Add wood gradient to a 3D STL file - TecRD

Add wood-like stripes to your 3D printed STL files

This is an online tool for you to upload a file to 3D print. It adds temperatures gcode commands according to a special fractal "noise", in order to create horizontal stripes that "look like wood" (like the background image).

The effect is mostly visible with filaments like laywoo, woodfill and a few others, when they embed fine particles of wood that darken with higher temperatures (well, some of them behave in the opposite way).
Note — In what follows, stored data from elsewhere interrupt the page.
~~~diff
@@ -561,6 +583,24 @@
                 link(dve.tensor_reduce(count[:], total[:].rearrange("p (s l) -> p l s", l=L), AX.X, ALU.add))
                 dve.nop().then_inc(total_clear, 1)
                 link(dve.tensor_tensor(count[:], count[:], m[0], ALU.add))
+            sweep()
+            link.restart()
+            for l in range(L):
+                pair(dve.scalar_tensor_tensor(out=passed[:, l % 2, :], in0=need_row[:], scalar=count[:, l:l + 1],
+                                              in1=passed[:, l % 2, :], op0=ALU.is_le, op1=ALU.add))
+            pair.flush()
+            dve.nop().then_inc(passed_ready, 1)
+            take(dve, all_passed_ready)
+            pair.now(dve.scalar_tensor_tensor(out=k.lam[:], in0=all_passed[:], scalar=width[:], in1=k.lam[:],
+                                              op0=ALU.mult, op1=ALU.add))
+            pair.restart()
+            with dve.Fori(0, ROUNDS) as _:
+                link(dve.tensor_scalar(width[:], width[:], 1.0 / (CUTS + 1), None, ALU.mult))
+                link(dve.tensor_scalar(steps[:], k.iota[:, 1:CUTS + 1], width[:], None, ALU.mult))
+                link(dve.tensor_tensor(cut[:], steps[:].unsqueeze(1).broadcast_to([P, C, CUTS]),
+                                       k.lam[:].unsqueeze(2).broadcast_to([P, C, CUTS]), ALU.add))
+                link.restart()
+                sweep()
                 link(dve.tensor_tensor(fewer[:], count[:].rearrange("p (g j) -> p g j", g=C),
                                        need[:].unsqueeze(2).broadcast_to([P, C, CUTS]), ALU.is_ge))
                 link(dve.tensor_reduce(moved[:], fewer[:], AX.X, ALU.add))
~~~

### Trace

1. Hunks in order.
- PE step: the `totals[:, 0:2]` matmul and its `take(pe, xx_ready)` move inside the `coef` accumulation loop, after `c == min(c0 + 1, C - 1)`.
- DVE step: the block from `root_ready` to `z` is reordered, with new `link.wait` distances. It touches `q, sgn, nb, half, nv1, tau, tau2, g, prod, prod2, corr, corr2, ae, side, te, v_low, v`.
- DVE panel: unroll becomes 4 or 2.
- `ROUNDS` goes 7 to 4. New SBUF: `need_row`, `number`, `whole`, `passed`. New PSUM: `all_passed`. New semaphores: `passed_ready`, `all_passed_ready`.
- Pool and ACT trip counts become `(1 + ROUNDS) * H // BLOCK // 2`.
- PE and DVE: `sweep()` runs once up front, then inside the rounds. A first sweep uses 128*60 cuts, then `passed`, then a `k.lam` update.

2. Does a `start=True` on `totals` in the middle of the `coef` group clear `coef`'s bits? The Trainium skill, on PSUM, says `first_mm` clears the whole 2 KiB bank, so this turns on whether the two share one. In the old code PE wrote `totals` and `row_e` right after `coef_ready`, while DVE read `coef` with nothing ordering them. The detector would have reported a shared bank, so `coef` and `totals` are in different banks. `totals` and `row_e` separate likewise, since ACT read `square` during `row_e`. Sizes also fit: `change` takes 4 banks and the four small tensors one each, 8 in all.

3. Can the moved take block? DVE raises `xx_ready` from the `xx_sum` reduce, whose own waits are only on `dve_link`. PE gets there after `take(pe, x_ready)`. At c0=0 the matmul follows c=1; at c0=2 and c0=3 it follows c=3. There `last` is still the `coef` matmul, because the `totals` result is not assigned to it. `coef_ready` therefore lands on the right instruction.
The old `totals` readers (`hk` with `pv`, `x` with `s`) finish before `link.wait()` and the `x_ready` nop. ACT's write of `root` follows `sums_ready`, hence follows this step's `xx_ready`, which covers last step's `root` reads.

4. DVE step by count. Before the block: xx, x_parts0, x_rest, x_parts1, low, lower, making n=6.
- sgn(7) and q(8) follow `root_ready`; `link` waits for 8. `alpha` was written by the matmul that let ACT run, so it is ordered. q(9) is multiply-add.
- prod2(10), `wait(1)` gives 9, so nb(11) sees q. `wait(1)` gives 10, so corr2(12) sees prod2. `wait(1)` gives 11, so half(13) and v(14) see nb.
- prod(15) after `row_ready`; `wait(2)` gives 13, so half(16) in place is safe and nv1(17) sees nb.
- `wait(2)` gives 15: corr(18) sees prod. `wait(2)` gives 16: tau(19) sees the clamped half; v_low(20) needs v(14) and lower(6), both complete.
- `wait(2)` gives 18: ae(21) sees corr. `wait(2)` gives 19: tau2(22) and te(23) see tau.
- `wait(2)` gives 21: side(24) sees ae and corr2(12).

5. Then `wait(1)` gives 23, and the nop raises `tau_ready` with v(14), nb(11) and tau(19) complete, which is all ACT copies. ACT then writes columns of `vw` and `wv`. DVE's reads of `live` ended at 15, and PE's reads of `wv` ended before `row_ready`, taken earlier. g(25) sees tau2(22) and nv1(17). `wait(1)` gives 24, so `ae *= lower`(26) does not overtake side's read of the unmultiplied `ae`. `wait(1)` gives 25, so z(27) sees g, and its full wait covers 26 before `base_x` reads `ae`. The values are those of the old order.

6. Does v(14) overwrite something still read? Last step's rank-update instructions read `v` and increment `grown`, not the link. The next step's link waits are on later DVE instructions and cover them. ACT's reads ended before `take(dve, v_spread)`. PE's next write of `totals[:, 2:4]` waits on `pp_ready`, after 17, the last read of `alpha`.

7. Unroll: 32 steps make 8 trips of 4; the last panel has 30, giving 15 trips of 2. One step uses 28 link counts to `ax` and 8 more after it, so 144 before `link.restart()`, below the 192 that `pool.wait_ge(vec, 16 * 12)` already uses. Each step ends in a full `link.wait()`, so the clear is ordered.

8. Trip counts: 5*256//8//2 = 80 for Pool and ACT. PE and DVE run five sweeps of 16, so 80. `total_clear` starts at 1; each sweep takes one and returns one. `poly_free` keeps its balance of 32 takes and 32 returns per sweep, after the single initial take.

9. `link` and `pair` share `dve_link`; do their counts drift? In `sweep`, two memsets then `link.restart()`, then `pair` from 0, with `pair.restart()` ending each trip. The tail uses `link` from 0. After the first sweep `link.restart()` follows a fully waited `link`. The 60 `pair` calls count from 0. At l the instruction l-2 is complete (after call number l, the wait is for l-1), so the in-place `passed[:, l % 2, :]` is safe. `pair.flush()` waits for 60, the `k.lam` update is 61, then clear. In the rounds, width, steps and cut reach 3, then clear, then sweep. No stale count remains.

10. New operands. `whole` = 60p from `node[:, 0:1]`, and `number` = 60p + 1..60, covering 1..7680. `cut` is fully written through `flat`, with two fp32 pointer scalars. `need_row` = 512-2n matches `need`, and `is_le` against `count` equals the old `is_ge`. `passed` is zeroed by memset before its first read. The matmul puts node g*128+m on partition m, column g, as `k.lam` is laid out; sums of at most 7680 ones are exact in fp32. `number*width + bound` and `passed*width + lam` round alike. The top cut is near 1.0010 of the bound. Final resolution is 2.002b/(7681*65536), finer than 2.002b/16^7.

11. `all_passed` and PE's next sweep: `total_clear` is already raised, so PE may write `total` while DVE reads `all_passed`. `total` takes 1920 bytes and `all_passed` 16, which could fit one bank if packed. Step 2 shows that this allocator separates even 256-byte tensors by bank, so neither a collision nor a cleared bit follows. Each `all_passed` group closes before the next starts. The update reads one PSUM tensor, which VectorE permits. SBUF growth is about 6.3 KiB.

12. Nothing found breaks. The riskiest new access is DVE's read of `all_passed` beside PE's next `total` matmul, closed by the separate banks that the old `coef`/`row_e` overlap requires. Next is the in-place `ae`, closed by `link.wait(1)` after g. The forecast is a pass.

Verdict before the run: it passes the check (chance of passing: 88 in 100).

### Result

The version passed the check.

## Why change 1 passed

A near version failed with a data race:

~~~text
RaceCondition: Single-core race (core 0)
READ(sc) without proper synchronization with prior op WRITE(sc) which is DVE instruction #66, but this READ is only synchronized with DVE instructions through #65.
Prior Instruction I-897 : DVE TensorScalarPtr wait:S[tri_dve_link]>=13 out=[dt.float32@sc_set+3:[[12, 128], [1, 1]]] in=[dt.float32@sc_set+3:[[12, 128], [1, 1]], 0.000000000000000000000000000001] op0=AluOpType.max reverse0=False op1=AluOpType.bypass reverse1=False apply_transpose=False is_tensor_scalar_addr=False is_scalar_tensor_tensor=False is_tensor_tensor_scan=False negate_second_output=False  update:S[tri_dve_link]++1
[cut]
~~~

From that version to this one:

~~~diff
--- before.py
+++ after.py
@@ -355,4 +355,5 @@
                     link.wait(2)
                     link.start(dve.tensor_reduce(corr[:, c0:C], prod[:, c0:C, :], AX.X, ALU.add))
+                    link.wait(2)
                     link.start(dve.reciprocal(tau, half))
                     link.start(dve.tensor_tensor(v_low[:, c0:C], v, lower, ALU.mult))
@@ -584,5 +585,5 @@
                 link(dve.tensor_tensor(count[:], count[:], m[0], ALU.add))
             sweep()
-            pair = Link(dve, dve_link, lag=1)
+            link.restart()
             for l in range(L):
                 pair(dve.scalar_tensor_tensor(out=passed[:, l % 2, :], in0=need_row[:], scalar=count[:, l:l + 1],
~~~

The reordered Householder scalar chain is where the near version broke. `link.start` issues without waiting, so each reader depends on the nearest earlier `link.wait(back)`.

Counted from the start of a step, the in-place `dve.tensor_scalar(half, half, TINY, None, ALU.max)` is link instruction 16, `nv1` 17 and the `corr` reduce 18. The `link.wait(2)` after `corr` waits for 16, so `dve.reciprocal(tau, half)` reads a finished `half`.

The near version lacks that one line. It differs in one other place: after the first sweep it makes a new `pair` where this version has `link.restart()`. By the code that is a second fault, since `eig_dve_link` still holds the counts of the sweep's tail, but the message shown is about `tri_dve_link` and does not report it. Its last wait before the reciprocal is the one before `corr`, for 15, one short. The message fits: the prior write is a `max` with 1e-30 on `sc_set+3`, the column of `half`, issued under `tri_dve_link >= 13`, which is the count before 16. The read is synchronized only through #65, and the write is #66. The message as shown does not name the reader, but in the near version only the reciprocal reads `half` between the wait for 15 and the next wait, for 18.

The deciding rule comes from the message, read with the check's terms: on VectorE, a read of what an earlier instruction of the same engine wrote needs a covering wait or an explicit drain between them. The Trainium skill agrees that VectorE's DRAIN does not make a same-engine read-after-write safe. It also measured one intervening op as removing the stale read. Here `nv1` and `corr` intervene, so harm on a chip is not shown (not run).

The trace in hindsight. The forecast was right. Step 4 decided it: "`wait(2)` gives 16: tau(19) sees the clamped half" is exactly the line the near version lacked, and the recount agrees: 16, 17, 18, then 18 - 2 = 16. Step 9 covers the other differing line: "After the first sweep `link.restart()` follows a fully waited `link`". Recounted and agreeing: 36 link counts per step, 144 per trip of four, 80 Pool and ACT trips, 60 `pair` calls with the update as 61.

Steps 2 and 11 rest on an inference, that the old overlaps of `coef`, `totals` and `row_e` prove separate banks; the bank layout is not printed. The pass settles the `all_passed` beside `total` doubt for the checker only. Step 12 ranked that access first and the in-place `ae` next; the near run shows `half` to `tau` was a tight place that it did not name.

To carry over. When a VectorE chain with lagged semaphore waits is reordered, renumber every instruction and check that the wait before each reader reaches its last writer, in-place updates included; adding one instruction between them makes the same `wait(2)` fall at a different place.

The underlying engine is a Python script which I originally described on my blog (source on github, or via my thingiverse account).
Trivia: the early prints were featured on Wired back in 2012!

Texture parametrization

Average wood grain size
Make it larger for slower change in texture, 3 mm is a good value
mm
 
Minimum temperature
It depends on your filament, but Laywoo-D3 should be fine with 190. Clogging is more likely to happen with low values.
Celcius degrees
 
Maximum temperature
It depends on your filament, but Laywoo-D3 withstands 240 well. Warning though, because when it is too hot or left to stay too long, it may clog the nozzle with solid carbon.
Celcius degrees
Maximum upward temperature variation
Some printer firmwares like that of the BFB may pause to reach temperatures suddenly rised by more than 10°C. This setting caps the maximum positive increase between two changes; else set it at zero for most other firmwares like Marlin.
Celcius degrees
First layer temperature
The first layer temperature can be set manually so it sticks like you need it to the bed. Leave it to zero if you want it to be computed like the other layers.
Celcius degrees
Spikiness
Default is a balanced set of dark and light (1.0). With higher values (eg 2 or 3), the dark stripes will be made sparser. You can get the opposite effect with value between 0 and 1 (eg. 0.5 will generate fatter dark bands, convenient for filament that get lighter with temperature)
Exponent factor
Random seed
Zero for random, else give it a number for the same pseudo-random pattern each time. This is useful to find, and then to "freeze" the shape of the graph that you can check at the very end of the generated gcode file (yes, open it with a text editor to see some ascii art!).
Integer number
 
Retype this key:
(security check)
 
A quick comment ?
Better use Thingiverse
for some feedback.

The G-code file to process

This is the sliced file (gcode), not the STL file. The script will look for the Z changes, and it inserts M104 temperature changes before each of them according to the settings above.